• EXERCISE DESCRIPTION
All of the data below needs to be set down again, exactly as shown.

• RECORDS PROVIDED
::::
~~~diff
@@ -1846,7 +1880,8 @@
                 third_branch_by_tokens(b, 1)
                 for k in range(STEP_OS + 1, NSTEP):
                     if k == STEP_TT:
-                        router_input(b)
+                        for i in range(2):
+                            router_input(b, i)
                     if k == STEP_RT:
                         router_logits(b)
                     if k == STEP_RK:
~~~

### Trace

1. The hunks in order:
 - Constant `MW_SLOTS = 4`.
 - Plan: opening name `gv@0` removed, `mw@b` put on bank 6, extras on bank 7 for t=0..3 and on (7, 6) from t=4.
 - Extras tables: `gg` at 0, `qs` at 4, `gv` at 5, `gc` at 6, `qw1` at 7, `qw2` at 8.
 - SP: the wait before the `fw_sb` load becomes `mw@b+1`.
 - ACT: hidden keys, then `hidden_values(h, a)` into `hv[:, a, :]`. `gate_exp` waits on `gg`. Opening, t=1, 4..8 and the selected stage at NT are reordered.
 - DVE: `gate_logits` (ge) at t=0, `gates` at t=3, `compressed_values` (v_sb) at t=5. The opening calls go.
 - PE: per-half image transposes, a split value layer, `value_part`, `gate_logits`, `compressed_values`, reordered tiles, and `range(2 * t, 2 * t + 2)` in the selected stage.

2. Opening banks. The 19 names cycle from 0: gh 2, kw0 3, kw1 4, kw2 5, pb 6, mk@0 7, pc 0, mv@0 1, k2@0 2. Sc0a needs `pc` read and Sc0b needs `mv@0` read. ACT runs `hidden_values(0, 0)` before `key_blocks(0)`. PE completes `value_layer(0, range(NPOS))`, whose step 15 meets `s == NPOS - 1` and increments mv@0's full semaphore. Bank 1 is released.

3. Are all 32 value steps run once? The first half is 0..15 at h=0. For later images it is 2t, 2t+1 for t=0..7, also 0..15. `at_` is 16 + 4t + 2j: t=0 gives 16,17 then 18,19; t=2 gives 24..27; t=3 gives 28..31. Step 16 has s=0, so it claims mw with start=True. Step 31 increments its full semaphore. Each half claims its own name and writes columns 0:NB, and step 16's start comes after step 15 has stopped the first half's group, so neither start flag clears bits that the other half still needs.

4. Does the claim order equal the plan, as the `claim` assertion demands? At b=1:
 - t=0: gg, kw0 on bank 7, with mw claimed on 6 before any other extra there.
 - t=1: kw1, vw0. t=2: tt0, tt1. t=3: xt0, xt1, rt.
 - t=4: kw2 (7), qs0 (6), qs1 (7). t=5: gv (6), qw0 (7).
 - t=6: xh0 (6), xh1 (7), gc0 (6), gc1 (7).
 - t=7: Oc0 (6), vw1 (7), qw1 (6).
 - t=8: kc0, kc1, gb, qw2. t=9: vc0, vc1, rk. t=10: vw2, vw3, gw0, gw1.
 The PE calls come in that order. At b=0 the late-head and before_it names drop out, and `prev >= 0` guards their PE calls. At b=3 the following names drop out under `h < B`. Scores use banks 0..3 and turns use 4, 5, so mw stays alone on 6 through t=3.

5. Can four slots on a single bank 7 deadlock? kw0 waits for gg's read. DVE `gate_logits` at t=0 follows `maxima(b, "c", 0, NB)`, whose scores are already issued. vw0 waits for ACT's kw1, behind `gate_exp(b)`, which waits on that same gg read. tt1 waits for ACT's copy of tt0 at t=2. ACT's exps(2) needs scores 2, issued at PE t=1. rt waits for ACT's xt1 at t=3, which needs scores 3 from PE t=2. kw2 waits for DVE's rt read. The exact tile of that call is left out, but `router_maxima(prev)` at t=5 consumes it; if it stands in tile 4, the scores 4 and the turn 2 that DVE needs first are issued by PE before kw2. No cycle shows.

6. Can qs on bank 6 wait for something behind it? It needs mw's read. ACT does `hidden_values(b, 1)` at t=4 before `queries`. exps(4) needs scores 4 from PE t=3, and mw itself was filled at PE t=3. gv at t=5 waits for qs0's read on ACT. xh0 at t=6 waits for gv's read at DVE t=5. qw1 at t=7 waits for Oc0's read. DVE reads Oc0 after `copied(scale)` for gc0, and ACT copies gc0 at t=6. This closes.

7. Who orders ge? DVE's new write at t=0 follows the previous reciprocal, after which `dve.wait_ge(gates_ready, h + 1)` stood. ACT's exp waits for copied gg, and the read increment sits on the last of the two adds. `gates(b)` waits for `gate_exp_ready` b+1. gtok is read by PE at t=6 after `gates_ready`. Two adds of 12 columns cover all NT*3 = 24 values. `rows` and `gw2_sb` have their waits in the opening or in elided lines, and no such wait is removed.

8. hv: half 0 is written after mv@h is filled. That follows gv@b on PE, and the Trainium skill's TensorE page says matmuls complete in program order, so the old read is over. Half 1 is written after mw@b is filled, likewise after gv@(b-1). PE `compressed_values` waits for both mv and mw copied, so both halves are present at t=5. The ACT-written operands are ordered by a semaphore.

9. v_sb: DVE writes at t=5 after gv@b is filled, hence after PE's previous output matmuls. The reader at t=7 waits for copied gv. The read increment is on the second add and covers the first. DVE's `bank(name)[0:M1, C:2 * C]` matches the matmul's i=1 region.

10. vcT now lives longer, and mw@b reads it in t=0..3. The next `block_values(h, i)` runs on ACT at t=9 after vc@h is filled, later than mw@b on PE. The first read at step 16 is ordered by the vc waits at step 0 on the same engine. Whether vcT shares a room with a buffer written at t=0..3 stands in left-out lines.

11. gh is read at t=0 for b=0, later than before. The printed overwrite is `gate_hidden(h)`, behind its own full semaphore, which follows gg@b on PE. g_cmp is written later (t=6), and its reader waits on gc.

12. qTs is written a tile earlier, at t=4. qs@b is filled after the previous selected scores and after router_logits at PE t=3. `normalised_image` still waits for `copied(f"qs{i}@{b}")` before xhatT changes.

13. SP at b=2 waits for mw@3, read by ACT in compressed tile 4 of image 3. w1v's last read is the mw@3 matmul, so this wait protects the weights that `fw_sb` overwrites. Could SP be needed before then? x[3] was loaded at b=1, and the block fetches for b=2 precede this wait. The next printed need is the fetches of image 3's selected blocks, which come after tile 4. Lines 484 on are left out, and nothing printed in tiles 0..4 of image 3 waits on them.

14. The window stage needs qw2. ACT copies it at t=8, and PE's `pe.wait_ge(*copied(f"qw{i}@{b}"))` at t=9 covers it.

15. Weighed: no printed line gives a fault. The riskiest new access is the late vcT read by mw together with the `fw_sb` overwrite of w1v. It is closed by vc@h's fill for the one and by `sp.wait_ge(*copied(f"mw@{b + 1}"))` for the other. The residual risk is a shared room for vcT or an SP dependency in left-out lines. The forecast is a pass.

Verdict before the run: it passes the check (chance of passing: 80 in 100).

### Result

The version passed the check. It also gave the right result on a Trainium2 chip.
::::
• ANSWER BOX
~~~diff
@@ -1846,7 +1880,8 @@
                 third_branch_by_tokens(b, 1)
                 for k in range(STEP_OS + 1, NSTEP):
                     if k == STEP_TT:
-                        router_input(b)
+                        for i in range(2):
+                            router_input(b, i)
                     if k == STEP_RT:
                         router_logits(b)
                     if k == STEP_RK:
~~~

### Trace

1. The hunks in order:
 - Constant `MW_SLOTS = 4`.
 - Plan: opening name `gv@0` removed, `mw@b` put on bank 6, extras on bank 7 for t=0..3 and on (7, 6) from t=4.
 - Extras tables: `gg` at 0, `qs` at 4, `gv` at 5, `gc` at 6, `qw1` at 7, `qw2` at 8.
 - SP: the wait before the `fw_sb` load becomes `mw@b+1`.
 - ACT: hidden keys, then `hidden_values(h, a)` into `hv[:, a, :]`. `gate_exp` waits on `gg`. Opening, t=1, 4..8 and the selected stage at NT are reordered.
 - DVE: `gate_logits` (ge) at t=0, `gates` at t=3, `compressed_values` (v_sb) at t=5. The opening calls go.
 - PE: per-half image transposes, a split value layer, `value_part`, `gate_logits`, `compressed_values`, reordered tiles, and `range(2 * t, 2 * t + 2)` in the selected stage.

2. Opening banks. The 19 names cycle from 0: gh 2, kw0 3, kw1 4, kw2 5, pb 6, mk@0 7, pc 0, mv@0 1, k2@0 2. Sc0a needs `pc` read and Sc0b needs `mv@0` read. ACT runs `hidden_values(0, 0)` before `key_blocks(0)`. PE completes `value_layer(0, range(NPOS))`, whose step 15 meets `s == NPOS - 1` and increments mv@0's full semaphore. Bank 1 is released.

3. Are all 32 value steps run once? The first half is 0..15 at h=0. For later images it is 2t, 2t+1 for t=0..7, also 0..15. `at_` is 16 + 4t + 2j: t=0 gives 16,17 then 18,19; t=2 gives 24..27; t=3 gives 28..31. Step 16 has s=0, so it claims mw with start=True. Step 31 increments its full semaphore. Each half claims its own name and writes columns 0:NB, and step 16's start comes after step 15 has stopped the first half's group, so neither start flag clears bits that the other half still needs.

4. Does the claim order equal the plan, as the `claim` assertion demands? At b=1:
 - t=0: gg, kw0 on bank 7, with mw claimed on 6 before any other extra there.
 - t=1: kw1, vw0. t=2: tt0, tt1. t=3: xt0, xt1, rt.
 - t=4: kw2 (7), qs0 (6), qs1 (7). t=5: gv (6), qw0 (7).
 - t=6: xh0 (6), xh1 (7), gc0 (6), gc1 (7).
 - t=7: Oc0 (6), vw1 (7), qw1 (6).
 - t=8: kc0, kc1, gb, qw2. t=9: vc0, vc1, rk. t=10: vw2, vw3, gw0, gw1.
 The PE calls come in that order. At b=0 the late-head and before_it names drop out, and `prev >= 0` guards their PE calls. At b=3 the following names drop out under `h < B`. Scores use banks 0..3 and turns use 4, 5, so mw stays alone on 6 through t=3.

5. Can four slots on a single bank 7 deadlock? kw0 waits for gg's read. DVE `gate_logits` at t=0 follows `maxima(b, "c", 0, NB)`, whose scores are already issued. vw0 waits for ACT's kw1, behind `gate_exp(b)`, which waits on that same gg read. tt1 waits for ACT's copy of tt0 at t=2. ACT's exps(2) needs scores 2, issued at PE t=1. rt waits for ACT's xt1 at t=3, which needs scores 3 from PE t=2. kw2 waits for DVE's rt read. The exact tile of that call is left out, but `router_maxima(prev)` at t=5 consumes it; if it stands in tile 4, the scores 4 and the turn 2 that DVE needs first are issued by PE before kw2. No cycle shows.

6. Can qs on bank 6 wait for something behind it? It needs mw's read. ACT does `hidden_values(b, 1)` at t=4 before `queries`. exps(4) needs scores 4 from PE t=3, and mw itself was filled at PE t=3. gv at t=5 waits for qs0's read on ACT. xh0 at t=6 waits for gv's read at DVE t=5. qw1 at t=7 waits for Oc0's read. DVE reads Oc0 after `copied(scale)` for gc0, and ACT copies gc0 at t=6. This closes.

7. Who orders ge? DVE's new write at t=0 follows the previous reciprocal, after which `dve.wait_ge(gates_ready, h + 1)` stood. ACT's exp waits for copied gg, and the read increment sits on the last of the two adds. `gates(b)` waits for `gate_exp_ready` b+1. gtok is read by PE at t=6 after `gates_ready`. Two adds of 12 columns cover all NT*3 = 24 values. `rows` and `gw2_sb` have their waits in the opening or in elided lines, and no such wait is removed.

8. hv: half 0 is written after mv@h is filled. That follows gv@b on PE, and the Trainium skill's TensorE page says matmuls complete in program order, so the old read is over. Half 1 is written after mw@b is filled, likewise after gv@(b-1). PE `compressed_values` waits for both mv and mw copied, so both halves are present at t=5. The ACT-written operands are ordered by a semaphore.

9. v_sb: DVE writes at t=5 after gv@b is filled, hence after PE's previous output matmuls. The reader at t=7 waits for copied gv. The read increment is on the second add and covers the first. DVE's `bank(name)[0:M1, C:2 * C]` matches the matmul's i=1 region.

10. vcT now lives longer, and mw@b reads it in t=0..3. The next `block_values(h, i)` runs on ACT at t=9 after vc@h is filled, later than mw@b on PE. The first read at step 16 is ordered by the vc waits at step 0 on the same engine. Whether vcT shares a room with a buffer written at t=0..3 stands in left-out lines.

11. gh is read at t=0 for b=0, later than before. The printed overwrite is `gate_hidden(h)`, behind its own full semaphore, which follows gg@b on PE. g_cmp is written later (t=6), and its reader waits on gc.

12. qTs is written a tile earlier, at t=4. qs@b is filled after the previous selected scores and after router_logits at PE t=3. `normalised_image` still waits for `copied(f"qs{i}@{b}")` before xhatT changes.

13. SP at b=2 waits for mw@3, read by ACT in compressed tile 4 of image 3. w1v's last read is the mw@3 matmul, so this wait protects the weights that `fw_sb` overwrites. Could SP be needed before then? x[3] was loaded at b=1, and the block fetches for b=2 precede this wait. The next printed need is the fetches of image 3's selected blocks, which come after tile 4. Lines 484 on are left out, and nothing printed in tiles 0..4 of image 3 waits on them.

14. The window stage needs qw2. ACT copies it at t=8, and PE's `pe.wait_ge(*copied(f"qw{i}@{b}"))` at t=9 covers it.

15. Weighed: no printed line gives a fault. The riskiest new access is the late vcT read by mw together with the `fw_sb` overwrite of w1v. It is closed by vc@h's fill for the one and by `sp.wait_ge(*copied(f"mw@{b + 1}"))` for the other. The residual risk is a shared room for vcT or an SP dependency in left-out lines. The forecast is a pass.

Verdict before the run: it passes the check (chance of passing: 80 in 100).

### Result

The version passed the check. It also gave the right result on a Trainium2 chip.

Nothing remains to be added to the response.